Action item: Search the listing below for the string "came" and show each line that contains it.

Records provided:
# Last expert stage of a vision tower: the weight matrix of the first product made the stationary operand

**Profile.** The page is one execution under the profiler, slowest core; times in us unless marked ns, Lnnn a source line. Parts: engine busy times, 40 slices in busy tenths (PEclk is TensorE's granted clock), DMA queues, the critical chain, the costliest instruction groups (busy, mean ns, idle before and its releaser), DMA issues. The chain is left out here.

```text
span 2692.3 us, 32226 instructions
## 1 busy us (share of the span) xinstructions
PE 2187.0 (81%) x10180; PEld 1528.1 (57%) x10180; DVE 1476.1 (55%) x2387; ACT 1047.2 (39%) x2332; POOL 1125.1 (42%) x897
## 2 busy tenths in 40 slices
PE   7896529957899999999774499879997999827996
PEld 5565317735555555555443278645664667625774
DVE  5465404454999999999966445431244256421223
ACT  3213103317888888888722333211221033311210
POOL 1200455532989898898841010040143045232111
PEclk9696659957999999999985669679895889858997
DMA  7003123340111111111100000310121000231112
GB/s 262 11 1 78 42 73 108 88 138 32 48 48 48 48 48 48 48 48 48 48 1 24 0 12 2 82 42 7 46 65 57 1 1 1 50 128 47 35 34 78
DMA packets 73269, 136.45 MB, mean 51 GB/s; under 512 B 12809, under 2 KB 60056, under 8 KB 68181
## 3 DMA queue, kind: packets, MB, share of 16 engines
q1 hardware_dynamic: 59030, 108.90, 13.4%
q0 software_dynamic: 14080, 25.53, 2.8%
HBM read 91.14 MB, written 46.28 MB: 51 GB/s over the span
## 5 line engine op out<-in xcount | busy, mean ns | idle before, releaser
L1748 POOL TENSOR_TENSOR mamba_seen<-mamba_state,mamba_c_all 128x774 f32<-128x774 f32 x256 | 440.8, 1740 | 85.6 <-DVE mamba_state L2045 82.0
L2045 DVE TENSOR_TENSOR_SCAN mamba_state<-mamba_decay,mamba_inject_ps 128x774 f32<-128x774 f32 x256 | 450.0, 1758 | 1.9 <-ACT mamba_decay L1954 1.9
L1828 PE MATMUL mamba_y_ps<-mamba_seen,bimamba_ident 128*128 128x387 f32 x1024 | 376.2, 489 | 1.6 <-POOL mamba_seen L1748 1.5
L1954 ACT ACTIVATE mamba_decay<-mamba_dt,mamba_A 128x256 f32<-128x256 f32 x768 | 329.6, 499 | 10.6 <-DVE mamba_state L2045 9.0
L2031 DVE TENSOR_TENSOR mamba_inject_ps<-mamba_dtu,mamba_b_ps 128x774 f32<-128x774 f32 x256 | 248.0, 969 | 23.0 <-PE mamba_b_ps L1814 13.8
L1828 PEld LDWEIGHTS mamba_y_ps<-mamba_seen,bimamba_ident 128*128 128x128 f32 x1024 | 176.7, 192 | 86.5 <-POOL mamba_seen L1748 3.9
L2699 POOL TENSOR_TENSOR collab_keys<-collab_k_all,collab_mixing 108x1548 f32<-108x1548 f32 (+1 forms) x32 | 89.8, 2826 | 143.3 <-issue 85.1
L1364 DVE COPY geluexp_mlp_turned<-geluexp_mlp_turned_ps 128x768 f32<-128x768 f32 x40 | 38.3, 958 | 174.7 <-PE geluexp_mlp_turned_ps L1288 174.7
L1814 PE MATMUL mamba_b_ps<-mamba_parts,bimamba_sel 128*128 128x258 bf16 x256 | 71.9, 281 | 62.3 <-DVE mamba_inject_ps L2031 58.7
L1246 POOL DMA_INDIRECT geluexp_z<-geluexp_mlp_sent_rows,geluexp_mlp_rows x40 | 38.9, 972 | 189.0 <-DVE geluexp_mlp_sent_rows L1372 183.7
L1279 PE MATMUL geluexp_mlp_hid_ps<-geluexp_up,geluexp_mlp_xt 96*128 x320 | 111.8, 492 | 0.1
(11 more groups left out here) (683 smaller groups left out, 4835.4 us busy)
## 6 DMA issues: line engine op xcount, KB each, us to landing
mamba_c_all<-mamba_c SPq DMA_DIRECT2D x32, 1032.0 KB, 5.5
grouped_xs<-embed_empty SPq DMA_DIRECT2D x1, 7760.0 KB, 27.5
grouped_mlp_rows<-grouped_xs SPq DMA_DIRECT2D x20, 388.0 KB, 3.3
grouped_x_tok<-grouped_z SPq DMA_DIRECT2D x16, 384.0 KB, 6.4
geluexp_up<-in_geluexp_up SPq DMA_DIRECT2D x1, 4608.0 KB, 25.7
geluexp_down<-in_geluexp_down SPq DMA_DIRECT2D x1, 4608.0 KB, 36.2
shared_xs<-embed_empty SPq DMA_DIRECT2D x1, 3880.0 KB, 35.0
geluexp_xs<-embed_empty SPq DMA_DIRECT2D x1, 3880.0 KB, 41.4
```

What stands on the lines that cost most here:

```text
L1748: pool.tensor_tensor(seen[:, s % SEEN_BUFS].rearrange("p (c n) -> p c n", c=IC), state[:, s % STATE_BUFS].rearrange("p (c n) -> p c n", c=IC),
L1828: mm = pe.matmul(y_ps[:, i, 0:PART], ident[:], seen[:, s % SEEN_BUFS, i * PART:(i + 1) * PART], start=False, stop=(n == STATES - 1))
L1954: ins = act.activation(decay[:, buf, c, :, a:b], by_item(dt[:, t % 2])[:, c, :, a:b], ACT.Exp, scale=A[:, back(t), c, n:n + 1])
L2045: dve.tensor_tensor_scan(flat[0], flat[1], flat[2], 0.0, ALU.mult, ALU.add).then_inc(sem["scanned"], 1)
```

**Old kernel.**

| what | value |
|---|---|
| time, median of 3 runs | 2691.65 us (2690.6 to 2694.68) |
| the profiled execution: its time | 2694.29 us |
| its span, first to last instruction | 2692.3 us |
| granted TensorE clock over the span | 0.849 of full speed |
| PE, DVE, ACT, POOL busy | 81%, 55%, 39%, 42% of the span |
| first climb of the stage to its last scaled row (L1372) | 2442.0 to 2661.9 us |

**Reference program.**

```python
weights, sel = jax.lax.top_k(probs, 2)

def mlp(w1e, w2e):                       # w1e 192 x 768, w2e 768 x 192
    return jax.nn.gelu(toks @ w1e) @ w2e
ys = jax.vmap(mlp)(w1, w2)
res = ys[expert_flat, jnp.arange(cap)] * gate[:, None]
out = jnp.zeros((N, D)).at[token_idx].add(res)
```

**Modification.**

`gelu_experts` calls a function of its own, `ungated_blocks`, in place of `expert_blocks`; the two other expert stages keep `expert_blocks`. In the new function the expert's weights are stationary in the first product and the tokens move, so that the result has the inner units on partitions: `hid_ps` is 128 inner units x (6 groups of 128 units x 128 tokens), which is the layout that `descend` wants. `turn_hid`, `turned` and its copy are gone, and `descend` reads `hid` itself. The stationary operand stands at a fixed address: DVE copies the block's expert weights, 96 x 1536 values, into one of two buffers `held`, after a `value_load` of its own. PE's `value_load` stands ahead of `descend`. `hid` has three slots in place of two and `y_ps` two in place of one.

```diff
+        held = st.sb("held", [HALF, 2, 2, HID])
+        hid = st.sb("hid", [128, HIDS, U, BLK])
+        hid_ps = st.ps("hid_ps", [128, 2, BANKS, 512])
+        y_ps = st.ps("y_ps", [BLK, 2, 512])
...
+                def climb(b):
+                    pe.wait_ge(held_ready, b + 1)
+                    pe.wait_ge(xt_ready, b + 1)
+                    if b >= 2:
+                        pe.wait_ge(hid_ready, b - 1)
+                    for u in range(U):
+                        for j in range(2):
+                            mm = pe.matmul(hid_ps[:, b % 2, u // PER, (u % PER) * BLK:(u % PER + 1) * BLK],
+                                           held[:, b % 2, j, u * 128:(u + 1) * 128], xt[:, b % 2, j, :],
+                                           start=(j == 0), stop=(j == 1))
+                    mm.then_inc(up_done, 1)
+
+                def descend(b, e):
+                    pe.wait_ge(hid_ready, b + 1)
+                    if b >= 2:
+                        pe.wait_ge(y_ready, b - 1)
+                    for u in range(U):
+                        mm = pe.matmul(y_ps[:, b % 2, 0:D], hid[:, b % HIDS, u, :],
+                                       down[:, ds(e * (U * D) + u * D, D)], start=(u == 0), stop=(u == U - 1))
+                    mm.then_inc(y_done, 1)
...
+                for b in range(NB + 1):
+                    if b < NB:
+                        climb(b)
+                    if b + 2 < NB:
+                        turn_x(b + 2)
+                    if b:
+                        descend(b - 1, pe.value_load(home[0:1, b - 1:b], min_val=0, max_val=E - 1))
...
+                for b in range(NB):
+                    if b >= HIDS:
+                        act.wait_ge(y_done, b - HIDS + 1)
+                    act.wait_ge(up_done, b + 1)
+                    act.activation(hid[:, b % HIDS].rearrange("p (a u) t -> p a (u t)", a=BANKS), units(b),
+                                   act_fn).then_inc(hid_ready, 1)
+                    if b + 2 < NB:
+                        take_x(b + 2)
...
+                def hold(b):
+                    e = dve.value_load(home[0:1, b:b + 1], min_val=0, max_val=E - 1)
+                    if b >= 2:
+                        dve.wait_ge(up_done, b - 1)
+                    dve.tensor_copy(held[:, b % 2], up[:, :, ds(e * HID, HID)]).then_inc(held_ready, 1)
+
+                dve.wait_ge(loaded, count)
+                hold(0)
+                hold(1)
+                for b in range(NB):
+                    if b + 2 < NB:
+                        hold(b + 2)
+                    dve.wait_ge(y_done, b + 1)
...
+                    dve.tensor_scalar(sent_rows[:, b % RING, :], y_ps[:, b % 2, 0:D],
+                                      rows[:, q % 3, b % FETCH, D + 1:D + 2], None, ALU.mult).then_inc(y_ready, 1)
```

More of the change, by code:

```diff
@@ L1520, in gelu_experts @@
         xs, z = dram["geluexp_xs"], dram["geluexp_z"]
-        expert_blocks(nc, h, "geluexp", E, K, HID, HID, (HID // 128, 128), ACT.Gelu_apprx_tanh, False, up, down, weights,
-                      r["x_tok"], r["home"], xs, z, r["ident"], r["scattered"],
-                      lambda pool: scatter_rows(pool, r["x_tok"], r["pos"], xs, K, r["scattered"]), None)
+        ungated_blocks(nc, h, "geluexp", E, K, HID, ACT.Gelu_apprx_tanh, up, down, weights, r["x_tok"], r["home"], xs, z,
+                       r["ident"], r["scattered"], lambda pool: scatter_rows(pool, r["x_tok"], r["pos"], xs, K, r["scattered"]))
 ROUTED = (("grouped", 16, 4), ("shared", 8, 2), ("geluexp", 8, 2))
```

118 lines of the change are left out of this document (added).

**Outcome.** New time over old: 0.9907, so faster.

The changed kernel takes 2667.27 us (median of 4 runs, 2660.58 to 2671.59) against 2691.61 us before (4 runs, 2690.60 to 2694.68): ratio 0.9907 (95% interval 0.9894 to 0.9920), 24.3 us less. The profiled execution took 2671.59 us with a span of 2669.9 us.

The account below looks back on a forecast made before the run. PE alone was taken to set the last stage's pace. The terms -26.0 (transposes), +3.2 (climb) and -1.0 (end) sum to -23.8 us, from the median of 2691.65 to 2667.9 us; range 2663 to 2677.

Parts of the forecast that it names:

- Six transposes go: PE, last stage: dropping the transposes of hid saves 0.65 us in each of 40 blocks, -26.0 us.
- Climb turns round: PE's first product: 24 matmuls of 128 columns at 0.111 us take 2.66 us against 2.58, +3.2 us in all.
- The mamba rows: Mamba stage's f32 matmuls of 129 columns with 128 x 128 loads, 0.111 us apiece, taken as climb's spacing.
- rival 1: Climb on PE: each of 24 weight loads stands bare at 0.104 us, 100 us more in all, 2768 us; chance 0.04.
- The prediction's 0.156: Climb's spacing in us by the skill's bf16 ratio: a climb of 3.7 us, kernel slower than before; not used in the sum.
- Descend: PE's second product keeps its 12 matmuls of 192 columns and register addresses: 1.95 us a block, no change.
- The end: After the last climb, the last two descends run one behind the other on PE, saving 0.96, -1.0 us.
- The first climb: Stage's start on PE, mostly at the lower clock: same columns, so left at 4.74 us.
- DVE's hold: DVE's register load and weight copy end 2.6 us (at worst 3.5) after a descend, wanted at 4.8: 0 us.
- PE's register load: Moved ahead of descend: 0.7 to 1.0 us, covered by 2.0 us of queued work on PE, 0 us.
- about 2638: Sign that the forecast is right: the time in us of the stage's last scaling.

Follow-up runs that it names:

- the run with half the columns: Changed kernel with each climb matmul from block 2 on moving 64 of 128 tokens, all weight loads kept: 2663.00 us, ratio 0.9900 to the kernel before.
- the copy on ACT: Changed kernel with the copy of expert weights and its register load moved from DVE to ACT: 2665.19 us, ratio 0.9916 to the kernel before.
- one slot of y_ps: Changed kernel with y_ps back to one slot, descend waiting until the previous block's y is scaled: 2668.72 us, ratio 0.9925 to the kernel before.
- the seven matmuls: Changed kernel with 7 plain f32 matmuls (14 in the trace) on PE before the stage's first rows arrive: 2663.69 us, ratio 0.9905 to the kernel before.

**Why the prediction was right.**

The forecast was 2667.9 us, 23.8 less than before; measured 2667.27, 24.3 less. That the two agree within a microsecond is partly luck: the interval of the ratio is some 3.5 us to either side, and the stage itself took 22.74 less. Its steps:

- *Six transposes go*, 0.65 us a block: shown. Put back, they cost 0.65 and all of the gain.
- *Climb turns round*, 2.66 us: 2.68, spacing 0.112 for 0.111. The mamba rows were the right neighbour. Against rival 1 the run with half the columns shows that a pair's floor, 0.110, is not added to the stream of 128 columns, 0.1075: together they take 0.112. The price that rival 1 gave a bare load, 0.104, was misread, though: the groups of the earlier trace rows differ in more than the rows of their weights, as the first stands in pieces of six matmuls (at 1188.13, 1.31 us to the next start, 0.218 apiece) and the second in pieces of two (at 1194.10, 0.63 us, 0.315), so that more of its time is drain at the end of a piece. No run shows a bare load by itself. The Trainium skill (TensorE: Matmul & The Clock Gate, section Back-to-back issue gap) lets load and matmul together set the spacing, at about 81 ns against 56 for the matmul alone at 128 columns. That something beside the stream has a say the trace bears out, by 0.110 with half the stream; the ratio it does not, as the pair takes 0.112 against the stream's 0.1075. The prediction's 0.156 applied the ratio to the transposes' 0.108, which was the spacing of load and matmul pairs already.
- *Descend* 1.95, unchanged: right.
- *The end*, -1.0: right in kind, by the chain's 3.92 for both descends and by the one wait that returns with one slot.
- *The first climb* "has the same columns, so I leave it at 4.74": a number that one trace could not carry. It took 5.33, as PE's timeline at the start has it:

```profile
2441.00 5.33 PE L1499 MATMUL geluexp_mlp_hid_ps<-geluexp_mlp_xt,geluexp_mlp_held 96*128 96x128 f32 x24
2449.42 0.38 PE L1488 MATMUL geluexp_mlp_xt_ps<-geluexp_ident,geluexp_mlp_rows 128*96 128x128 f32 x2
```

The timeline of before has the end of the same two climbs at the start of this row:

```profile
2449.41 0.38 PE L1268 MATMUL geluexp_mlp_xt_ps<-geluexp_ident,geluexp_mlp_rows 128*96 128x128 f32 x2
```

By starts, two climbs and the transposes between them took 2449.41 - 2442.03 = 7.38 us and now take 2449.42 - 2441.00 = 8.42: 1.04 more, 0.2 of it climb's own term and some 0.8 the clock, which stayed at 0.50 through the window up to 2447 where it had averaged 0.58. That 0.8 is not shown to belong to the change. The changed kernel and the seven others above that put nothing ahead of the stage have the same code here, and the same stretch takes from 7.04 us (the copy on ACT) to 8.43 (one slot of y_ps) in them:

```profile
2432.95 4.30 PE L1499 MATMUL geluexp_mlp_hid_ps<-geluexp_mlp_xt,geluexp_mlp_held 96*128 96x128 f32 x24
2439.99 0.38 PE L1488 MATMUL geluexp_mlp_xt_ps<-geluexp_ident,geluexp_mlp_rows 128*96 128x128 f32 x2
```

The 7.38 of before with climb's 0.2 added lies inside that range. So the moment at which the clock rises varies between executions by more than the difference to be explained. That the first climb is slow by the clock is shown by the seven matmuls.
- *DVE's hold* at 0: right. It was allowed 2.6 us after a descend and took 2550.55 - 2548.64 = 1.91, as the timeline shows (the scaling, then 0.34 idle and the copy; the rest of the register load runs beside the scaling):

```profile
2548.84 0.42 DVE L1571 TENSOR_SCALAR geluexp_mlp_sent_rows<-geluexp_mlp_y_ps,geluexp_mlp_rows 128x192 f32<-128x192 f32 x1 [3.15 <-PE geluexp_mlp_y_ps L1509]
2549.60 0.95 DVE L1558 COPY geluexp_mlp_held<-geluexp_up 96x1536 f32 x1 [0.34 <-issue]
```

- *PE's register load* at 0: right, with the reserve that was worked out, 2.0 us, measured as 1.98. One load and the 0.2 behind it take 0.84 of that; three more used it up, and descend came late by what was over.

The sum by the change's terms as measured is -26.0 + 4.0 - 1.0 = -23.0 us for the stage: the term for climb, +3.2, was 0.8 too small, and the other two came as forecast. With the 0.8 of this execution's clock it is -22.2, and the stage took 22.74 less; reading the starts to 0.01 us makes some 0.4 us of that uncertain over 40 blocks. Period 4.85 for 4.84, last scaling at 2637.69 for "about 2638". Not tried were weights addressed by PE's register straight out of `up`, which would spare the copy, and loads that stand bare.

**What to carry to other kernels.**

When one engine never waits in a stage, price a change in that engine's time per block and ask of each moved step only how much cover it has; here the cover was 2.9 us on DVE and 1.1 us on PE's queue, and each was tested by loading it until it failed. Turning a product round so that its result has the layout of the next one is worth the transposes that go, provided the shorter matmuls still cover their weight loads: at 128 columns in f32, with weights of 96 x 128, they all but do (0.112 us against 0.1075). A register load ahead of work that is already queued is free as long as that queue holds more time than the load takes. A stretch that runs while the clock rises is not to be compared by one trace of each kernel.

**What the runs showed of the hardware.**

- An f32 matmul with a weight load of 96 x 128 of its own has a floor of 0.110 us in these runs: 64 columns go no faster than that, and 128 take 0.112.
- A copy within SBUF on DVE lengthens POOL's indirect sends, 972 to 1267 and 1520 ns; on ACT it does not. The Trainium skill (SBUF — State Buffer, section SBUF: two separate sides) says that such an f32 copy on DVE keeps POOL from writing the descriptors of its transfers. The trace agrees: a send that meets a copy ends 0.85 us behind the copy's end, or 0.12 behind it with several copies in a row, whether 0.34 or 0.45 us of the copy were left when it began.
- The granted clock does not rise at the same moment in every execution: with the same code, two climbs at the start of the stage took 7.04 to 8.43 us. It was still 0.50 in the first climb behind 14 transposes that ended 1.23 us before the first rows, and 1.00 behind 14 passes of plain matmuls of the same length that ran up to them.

Final answer:
- *PE's register load* at 0: right, with the reserve that was worked out, 2.0 us, measured as 1.98. One load and the 0.2 behind it take 0.84 of that; three more used it up, and descend came late by what was over.
The sum by the change's terms as measured is -26.0 + 4.0 - 1.0 = -23.0 us for the stage: the term for climb, +3.2, was 0.8 too small, and the other two came as forecast. With the 0.8 of this execution's clock it is -22.2, and the stage took 22.74 less; reading the starts to 0.01 us makes some 0.4 us of that uncertain over 40 blocks. Period 4.85 for 4.84, last scaling at 2637.69 for "about 2638". Not tried were weights addressed by PE's register straight out of `up`, which would spare the copy, and loads that stand bare.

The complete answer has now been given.